Page 24 - Sensing, Intelligence, Motion : How Robots and Humans Move in an Unstructured World
P. 24

ACKNOWLEDGMENTS






            When pieces of a large multiyear project start falling into place, a sign that it
            functions right is that the pieces “know by themselves” what to do and when to
            do it. A product of one section logically invites and defines the other; theory calls
            for the experiment to confirm its correctness; experiments beg for turning theory
            into useful products. The project then operates as a leisurely human walk: As
            the right foot is thrown forward, the left foot knows it should stay behind on the
            ground, the body bends slightly forward as if ready to fall, the left arm moves
            forward, and the right arm heads back—all at once, seemingly effortlessly, and
            then they switch, one-two, one-two, a pleasure to watch, so hard to emulate,
            one-two, one-two.
              A piece of science or new technology cannot be like this, not that perfect,
            simply because there is always more unknown and yet undiscovered than known
            and understood. But the feeling is similar: All of a sudden, things fall into place.
            This picture fully applies to this book. While the knowledge that it treats will
            be always incomplete, a moment came when individual smaller projects started
            looking as parts of a tightly coordinated organism.
              This would not be possible without my graduate students.
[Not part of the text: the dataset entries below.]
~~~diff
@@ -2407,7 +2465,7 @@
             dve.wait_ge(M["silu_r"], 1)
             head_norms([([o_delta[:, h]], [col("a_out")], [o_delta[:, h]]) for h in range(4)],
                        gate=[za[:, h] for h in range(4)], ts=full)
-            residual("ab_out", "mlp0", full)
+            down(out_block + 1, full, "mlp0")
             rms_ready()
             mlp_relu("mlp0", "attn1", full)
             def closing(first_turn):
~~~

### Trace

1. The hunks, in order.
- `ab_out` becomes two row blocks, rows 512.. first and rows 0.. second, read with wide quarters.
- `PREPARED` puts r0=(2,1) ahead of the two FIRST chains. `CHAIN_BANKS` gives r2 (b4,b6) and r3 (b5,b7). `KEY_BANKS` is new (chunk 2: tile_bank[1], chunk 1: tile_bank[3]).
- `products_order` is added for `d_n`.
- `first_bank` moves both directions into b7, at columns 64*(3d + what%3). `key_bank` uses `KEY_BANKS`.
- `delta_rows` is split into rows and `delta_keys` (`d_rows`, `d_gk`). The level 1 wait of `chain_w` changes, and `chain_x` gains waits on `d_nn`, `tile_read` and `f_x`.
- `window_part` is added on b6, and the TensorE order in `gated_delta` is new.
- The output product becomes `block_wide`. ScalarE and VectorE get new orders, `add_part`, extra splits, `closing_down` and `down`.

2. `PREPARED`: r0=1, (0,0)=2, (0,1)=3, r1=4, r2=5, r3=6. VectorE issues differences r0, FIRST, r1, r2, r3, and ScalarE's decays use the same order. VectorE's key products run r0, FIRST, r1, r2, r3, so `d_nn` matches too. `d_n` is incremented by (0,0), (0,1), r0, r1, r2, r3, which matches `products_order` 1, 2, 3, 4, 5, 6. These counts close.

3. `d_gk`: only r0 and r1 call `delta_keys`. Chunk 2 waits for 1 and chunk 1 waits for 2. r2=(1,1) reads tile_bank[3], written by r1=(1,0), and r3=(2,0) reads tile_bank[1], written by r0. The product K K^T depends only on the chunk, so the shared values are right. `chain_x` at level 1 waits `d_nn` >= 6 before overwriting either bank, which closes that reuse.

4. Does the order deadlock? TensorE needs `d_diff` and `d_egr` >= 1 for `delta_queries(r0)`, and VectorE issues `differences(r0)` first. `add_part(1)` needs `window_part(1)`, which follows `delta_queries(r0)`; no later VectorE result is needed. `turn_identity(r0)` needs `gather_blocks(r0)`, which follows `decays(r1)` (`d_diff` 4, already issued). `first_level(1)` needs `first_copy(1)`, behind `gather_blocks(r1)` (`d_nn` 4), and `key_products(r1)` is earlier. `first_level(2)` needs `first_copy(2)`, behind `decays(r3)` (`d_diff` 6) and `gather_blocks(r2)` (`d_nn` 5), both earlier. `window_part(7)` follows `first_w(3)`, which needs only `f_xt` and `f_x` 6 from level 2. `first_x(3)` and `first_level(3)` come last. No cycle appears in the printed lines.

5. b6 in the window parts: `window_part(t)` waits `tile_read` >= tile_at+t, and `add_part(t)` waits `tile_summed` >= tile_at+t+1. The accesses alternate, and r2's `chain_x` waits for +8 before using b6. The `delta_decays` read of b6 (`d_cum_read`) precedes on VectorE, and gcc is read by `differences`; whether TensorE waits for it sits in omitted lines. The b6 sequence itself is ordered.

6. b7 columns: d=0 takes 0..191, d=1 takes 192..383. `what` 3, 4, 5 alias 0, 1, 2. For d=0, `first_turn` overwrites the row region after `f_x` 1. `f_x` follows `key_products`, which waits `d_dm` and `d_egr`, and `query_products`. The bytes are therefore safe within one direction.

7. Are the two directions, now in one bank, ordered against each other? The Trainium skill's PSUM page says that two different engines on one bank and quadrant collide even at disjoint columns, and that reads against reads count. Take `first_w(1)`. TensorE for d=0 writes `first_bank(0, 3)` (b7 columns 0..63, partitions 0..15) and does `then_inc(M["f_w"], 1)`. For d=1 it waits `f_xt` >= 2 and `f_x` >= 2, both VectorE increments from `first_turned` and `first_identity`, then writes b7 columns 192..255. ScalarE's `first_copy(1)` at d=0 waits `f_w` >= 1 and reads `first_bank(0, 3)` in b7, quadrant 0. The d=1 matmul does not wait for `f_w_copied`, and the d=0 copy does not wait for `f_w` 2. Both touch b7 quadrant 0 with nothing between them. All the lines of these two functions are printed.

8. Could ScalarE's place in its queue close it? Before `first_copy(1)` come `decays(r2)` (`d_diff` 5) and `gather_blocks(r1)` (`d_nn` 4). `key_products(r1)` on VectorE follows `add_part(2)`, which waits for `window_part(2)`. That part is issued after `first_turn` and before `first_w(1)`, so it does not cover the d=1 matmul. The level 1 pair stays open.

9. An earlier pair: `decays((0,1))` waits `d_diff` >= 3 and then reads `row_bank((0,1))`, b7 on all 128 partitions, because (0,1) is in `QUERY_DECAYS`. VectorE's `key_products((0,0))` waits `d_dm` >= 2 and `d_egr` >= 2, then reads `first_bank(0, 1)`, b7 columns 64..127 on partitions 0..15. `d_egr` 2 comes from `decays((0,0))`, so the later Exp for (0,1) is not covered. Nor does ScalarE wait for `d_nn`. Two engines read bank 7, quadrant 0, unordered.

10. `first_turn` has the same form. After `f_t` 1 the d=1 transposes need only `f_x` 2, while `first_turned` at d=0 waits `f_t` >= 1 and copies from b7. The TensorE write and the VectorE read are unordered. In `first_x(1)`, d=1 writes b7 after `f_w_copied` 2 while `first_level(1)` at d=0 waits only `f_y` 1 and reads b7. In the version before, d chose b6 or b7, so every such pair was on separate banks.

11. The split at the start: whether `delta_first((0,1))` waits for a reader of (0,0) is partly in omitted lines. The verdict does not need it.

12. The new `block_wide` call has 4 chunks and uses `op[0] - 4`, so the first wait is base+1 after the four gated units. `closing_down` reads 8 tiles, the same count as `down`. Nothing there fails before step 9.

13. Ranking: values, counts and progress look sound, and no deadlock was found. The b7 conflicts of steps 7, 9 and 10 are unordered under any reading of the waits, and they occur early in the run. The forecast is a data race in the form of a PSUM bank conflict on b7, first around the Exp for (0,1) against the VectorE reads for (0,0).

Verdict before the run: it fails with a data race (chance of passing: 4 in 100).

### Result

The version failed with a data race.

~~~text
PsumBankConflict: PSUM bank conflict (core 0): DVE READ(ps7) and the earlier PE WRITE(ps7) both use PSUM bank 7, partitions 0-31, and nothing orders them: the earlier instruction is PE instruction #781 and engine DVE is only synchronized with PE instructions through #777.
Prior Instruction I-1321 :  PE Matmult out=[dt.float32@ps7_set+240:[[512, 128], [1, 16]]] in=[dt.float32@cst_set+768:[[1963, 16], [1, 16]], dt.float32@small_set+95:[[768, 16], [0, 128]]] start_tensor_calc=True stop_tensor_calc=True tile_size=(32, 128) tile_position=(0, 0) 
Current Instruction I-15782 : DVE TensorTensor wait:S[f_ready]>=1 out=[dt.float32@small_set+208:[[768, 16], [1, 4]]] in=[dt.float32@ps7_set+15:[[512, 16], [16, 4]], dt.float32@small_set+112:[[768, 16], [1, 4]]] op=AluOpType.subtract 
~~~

Much of today’s
            science is produced this way. It is the graduate students’ sleepless nights, enthu-
            siasm, and unwavering commitment to science that help cover the skeleton of
            ideas with flesh and blood of details of design and proofs and tests and computer
            simulations. They help turn the skeleton’s jerky squeakiness into smooth and
            coordinated and pleasing to the professional eye elegant whole.
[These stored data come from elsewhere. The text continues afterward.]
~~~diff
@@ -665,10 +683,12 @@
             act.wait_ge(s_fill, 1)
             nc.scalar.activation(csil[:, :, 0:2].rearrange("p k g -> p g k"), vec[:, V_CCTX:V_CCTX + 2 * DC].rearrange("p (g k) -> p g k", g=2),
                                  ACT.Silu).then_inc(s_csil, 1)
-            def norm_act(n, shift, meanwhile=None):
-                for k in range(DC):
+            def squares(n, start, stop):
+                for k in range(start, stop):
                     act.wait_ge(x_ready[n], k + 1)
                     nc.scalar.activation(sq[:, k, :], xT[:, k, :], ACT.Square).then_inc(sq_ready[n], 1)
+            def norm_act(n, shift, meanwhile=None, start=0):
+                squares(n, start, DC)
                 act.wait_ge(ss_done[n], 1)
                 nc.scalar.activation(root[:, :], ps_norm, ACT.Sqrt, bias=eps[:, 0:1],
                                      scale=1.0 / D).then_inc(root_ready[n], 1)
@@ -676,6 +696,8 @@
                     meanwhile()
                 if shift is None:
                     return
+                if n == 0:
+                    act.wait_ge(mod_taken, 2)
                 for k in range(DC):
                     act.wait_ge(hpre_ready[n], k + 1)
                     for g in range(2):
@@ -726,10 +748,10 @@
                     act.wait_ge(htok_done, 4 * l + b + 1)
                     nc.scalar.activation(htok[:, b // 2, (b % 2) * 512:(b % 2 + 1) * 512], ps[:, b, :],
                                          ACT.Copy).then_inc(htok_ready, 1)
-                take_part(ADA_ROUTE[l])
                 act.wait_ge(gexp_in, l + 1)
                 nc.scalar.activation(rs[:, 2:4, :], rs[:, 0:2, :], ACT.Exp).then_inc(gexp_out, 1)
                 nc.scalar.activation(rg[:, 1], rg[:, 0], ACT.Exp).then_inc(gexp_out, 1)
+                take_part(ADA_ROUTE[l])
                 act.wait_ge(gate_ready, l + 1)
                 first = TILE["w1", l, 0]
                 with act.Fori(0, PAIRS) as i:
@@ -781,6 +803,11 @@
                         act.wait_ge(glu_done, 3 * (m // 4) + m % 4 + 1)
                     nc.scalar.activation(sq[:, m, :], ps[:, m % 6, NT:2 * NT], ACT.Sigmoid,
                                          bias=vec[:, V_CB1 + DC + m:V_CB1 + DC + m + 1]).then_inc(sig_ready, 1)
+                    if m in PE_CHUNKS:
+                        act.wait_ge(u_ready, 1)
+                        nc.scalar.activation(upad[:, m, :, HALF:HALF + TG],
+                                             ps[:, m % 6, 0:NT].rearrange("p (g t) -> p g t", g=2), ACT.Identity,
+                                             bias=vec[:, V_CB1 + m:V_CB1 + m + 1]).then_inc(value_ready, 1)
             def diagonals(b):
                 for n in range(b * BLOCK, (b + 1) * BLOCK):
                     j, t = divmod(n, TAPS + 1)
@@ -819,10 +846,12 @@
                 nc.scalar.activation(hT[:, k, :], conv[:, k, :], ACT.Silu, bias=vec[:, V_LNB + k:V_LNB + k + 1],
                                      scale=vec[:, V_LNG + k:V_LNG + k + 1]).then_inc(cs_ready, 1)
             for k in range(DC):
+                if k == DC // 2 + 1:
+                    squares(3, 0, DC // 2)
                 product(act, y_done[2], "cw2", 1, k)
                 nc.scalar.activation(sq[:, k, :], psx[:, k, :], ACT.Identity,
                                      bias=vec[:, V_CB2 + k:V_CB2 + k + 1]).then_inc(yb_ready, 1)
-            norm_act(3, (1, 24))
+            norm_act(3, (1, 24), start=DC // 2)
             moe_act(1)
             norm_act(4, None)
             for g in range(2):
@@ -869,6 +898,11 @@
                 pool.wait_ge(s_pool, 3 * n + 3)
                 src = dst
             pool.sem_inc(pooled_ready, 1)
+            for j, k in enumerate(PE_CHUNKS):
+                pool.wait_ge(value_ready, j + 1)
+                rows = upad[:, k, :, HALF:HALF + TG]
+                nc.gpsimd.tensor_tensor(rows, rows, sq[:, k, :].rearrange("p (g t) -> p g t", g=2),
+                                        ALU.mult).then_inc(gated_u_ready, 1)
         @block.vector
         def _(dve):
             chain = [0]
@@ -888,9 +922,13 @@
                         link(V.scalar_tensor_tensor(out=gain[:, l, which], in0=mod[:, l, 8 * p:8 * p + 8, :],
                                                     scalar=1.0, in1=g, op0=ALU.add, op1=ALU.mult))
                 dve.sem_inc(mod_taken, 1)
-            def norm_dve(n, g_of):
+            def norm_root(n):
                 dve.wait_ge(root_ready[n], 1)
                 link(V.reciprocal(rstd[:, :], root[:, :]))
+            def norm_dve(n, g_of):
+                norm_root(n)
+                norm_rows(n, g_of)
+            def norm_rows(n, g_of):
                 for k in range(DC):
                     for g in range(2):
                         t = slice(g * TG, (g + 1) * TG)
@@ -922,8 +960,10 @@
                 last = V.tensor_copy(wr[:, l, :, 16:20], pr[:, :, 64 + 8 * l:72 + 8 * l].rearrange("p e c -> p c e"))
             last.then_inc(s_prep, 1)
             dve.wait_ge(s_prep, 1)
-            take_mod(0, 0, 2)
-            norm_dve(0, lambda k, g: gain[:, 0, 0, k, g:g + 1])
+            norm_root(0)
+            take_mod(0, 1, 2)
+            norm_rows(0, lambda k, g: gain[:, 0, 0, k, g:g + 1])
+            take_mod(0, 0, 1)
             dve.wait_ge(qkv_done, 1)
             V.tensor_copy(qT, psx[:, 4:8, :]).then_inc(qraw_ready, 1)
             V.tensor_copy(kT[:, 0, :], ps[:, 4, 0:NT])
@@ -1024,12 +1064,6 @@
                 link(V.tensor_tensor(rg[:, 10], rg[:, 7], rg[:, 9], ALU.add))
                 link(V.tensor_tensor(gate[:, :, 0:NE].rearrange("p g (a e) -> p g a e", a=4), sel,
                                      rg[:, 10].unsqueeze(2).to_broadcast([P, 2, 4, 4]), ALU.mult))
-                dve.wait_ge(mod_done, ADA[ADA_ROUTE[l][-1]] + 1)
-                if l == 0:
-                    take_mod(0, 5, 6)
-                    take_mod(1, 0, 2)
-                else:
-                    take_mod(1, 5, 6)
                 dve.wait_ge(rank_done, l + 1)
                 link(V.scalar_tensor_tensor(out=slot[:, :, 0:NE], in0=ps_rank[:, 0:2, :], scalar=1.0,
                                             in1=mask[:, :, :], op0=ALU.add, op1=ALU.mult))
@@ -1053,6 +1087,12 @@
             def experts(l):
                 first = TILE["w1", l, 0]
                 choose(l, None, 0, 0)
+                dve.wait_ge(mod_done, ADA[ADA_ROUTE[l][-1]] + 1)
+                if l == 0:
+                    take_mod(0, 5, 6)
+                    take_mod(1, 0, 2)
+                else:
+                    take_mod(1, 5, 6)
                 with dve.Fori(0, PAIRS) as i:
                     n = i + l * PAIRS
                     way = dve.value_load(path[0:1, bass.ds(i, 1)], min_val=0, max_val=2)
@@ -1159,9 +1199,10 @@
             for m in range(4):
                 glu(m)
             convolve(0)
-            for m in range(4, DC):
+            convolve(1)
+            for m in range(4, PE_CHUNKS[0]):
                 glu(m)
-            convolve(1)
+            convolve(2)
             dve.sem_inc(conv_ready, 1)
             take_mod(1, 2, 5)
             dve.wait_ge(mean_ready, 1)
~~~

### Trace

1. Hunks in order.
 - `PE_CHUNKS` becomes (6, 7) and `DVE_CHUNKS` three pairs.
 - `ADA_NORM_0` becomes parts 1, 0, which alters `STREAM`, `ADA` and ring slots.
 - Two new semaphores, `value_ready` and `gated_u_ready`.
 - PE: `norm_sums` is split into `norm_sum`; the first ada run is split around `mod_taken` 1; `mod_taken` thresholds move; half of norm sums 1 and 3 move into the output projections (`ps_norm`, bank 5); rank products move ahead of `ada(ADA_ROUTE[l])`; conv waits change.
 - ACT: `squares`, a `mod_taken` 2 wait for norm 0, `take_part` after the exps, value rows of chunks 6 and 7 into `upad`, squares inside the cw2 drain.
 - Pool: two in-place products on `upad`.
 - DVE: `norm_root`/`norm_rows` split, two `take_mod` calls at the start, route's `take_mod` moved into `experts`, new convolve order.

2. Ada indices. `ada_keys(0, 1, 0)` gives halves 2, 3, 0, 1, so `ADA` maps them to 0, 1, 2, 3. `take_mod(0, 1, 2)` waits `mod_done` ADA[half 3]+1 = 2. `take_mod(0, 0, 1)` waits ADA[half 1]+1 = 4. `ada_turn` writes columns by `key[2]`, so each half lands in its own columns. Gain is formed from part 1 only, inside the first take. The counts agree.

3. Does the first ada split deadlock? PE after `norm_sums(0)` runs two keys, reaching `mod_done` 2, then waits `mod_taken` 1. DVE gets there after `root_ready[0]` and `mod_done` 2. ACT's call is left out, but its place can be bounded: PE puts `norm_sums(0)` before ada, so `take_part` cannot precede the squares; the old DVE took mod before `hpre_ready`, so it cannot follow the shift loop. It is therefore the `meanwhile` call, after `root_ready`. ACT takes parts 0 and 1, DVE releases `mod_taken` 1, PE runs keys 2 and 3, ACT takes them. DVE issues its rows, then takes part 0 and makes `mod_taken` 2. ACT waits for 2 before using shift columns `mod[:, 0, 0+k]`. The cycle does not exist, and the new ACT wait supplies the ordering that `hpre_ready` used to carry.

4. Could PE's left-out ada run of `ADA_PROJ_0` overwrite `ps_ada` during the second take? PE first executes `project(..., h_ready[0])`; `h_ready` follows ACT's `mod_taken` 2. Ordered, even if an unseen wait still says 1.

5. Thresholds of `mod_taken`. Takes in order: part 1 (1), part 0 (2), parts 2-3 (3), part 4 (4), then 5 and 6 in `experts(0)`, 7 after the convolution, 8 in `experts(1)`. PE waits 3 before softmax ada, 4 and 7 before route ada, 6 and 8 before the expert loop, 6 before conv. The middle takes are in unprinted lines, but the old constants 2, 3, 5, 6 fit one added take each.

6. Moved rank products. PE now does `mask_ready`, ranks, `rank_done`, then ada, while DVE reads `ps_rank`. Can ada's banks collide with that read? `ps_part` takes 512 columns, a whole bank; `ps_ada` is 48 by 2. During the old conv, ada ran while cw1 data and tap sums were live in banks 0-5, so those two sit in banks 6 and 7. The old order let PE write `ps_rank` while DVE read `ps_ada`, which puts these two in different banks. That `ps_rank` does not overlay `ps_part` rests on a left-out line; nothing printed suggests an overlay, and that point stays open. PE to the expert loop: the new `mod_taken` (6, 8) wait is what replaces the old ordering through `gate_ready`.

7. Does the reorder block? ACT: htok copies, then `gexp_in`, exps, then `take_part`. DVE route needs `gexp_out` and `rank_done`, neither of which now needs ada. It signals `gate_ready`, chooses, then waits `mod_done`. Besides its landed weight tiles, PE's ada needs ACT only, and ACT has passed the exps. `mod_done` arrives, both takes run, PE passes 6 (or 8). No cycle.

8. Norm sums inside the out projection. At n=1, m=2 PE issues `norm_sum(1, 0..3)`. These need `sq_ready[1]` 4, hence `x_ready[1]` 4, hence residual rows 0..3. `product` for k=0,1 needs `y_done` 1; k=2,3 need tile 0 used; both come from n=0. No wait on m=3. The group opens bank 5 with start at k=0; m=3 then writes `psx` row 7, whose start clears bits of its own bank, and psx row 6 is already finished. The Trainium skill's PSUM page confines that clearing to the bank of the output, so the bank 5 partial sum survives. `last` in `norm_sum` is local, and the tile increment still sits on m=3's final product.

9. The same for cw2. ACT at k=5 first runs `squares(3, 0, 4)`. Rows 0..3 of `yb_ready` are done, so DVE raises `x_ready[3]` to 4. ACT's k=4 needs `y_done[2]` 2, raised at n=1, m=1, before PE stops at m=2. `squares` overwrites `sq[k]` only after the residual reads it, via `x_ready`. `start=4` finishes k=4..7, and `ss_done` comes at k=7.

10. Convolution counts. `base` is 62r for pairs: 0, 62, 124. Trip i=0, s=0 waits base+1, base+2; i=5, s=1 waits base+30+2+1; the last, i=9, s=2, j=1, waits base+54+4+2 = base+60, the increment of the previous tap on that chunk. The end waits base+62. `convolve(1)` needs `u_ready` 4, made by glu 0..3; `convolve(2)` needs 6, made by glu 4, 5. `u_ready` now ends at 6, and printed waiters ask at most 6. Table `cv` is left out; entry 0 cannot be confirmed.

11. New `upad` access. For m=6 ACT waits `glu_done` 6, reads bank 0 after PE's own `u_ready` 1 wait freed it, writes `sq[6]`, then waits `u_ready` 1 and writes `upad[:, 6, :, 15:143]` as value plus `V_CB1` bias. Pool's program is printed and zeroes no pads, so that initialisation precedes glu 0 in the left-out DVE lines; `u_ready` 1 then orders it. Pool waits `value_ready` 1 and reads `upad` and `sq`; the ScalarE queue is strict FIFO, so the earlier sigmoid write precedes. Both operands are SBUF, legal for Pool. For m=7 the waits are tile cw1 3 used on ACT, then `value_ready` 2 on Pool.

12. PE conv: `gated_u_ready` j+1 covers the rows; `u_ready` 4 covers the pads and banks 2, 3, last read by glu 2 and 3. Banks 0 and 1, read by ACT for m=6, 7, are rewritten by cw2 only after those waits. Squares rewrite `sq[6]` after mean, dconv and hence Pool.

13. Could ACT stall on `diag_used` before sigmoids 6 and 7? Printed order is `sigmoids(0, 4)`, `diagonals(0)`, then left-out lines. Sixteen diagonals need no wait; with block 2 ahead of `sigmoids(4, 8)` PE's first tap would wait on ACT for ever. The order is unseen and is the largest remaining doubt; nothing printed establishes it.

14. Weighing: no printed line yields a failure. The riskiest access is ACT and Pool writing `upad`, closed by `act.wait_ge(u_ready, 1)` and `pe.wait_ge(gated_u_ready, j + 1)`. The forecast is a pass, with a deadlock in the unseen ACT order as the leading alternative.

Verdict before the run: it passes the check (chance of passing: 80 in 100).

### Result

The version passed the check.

              “What if” is rarely a reliable game. There is no way of knowing what this book
            would look like if I had different students, not those I was privileged to have. I do
            think that some pieces would have been quite different, because the personalities
            and prior background of my students invariably left a strong trace on my choice
            of projects for them and hence the joint papers that became the foundation of
            this book. I am grateful to them for sharing with me the joy of doing science.
            With all those different personalities, there was also something in common that
            emerged in them as the work progressed–perhaps the desire for dry precision,
            for doing things right. In thanking them for sharing with me our life in the lab
            and discussions in seminars and at the blackboard, I am mentioning here only
            those whose work was pivotal for this book: Kang Sun, Timothy Skewis, Edward
            Cheung, Susan Hert, Andrei Shkel, Fei Liu, Dugan Um. Other students helped
            as well, but their main work centered on topics that are beyond our subject here.